É esperar os próximos capítulos para ver se realmente é uma tendência. O site de relacionamento já havia atingido o topo no final do ano passado, mas não consolidou essa posição.
Todavia, o crescimento do Facebook sinaliza uma nova forma de obter informações online. Ao invés de confiar nos algoritmos do Google para encontrar o que há de mais relevante na web, o internauta optaria pela troca de ideias e acesso a recomendação de outras pessoas.
Não tem no Google? Não Existe! / Não sabe? Joga no Google
No Orkut, há várias comunidades similares a esses temas. Todavia, a web 2.0 cada vez mais discorda dessas premissas.

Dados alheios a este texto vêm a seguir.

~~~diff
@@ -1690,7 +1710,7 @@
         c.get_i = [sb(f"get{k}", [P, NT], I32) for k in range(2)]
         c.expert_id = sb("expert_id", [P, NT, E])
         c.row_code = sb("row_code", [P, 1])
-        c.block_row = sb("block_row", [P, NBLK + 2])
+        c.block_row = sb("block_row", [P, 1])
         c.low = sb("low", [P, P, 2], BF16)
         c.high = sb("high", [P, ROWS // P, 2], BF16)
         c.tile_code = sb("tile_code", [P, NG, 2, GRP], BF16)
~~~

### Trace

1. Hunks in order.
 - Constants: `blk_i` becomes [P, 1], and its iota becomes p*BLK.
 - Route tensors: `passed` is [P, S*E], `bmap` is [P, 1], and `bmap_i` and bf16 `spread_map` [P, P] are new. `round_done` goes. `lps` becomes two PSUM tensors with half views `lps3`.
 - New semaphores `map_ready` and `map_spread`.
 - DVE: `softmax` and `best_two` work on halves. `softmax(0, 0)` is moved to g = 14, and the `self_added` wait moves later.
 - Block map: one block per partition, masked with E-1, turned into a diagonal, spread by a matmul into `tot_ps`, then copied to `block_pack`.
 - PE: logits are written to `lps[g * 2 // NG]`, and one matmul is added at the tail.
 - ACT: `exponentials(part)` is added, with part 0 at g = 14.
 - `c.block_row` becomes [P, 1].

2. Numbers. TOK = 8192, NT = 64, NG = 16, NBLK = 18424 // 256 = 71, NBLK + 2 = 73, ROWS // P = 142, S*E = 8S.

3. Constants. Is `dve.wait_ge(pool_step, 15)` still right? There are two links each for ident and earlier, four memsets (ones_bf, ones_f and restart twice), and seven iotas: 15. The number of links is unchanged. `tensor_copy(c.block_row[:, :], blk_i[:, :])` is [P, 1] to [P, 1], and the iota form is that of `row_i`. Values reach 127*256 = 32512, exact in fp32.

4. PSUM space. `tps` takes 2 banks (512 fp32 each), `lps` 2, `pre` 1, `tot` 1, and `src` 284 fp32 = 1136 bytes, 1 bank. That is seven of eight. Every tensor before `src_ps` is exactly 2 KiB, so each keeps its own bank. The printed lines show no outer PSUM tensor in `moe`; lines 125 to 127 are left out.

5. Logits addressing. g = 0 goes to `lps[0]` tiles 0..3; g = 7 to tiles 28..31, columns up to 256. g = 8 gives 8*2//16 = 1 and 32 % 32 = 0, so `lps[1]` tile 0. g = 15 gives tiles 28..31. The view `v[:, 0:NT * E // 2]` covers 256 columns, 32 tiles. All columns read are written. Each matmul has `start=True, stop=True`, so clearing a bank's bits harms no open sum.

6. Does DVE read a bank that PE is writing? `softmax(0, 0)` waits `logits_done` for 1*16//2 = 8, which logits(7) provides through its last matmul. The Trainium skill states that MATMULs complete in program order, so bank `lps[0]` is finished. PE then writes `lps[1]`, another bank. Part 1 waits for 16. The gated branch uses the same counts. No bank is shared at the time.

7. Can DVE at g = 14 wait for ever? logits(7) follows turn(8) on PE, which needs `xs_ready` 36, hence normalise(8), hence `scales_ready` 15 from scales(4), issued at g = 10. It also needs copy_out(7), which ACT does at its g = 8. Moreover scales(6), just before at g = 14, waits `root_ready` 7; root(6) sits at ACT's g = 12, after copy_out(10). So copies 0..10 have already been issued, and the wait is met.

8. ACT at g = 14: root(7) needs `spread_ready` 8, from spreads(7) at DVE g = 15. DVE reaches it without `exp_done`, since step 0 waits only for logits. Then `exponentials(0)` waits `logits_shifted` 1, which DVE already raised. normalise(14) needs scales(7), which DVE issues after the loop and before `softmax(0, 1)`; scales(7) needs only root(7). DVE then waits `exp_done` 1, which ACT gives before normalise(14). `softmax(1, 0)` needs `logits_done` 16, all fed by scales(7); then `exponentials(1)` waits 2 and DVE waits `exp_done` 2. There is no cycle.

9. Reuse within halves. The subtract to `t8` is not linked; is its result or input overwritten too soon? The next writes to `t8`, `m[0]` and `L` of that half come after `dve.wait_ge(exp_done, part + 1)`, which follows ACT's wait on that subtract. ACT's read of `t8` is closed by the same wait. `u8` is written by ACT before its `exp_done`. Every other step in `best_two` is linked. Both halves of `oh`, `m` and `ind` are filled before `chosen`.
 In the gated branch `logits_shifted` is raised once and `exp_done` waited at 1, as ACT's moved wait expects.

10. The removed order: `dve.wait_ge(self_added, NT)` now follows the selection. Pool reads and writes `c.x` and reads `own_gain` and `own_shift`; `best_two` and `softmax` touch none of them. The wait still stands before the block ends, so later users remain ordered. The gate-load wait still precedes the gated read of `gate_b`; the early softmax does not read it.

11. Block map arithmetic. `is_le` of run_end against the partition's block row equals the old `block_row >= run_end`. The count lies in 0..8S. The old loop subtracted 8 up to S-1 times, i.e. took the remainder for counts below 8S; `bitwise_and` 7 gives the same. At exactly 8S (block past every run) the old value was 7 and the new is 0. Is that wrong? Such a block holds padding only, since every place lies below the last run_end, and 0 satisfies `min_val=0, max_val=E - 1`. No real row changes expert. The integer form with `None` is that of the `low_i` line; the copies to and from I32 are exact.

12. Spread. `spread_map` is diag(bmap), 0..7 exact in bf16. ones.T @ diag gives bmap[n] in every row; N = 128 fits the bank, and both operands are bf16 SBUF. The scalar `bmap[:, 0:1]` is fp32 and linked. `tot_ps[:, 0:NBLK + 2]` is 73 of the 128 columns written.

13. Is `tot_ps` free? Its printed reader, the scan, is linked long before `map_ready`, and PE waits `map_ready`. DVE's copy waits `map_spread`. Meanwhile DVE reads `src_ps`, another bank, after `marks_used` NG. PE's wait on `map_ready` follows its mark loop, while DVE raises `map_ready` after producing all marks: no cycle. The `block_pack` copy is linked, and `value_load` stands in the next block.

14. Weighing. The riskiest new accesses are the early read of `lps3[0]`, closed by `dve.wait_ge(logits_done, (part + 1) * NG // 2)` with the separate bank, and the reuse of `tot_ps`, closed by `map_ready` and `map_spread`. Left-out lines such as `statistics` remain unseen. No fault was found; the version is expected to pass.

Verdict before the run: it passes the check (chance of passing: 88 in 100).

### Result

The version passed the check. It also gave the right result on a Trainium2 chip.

Sites como o Yelp, que agrega opiniões de diversos internautas, fazem sucesso. O Yahoo! Respostas, serviço que permite criar perguntas ou responder questionamentos feitos por outras pessoas, é outro campeão de audiência. No Twitter, perguntas soltas rapidamente encontram respostas. A imagem abaixo descreve, com ironia, essa possibilidade.

A falha técnica temporária do Google não é o maior problema do buscador. Vai além. O próprio conceito do sistema de busca é debatido, já que os resultados apresentados são discutíveis. Eles destacam o que já é popular, falhando em encontrar conteúdo da chamada internet invisível (aqui há 10 sites que prometem dar conta do serviço, cavando mais fundo no ciberespaço).
Atualmente, os motores de busca funcionam como aparelhos de som que só identificam a frequência das rádios de maior audiência, ignorando as rádios comunitárias.
De toda forma, ainda são serviços muito populares. Se quiser encontrar informação via motores de busca, pode optar pelos metabuscadores, que reúnem num só endereço várias ferramentas de pesquisa. Info.com e Mamma são duas das opções.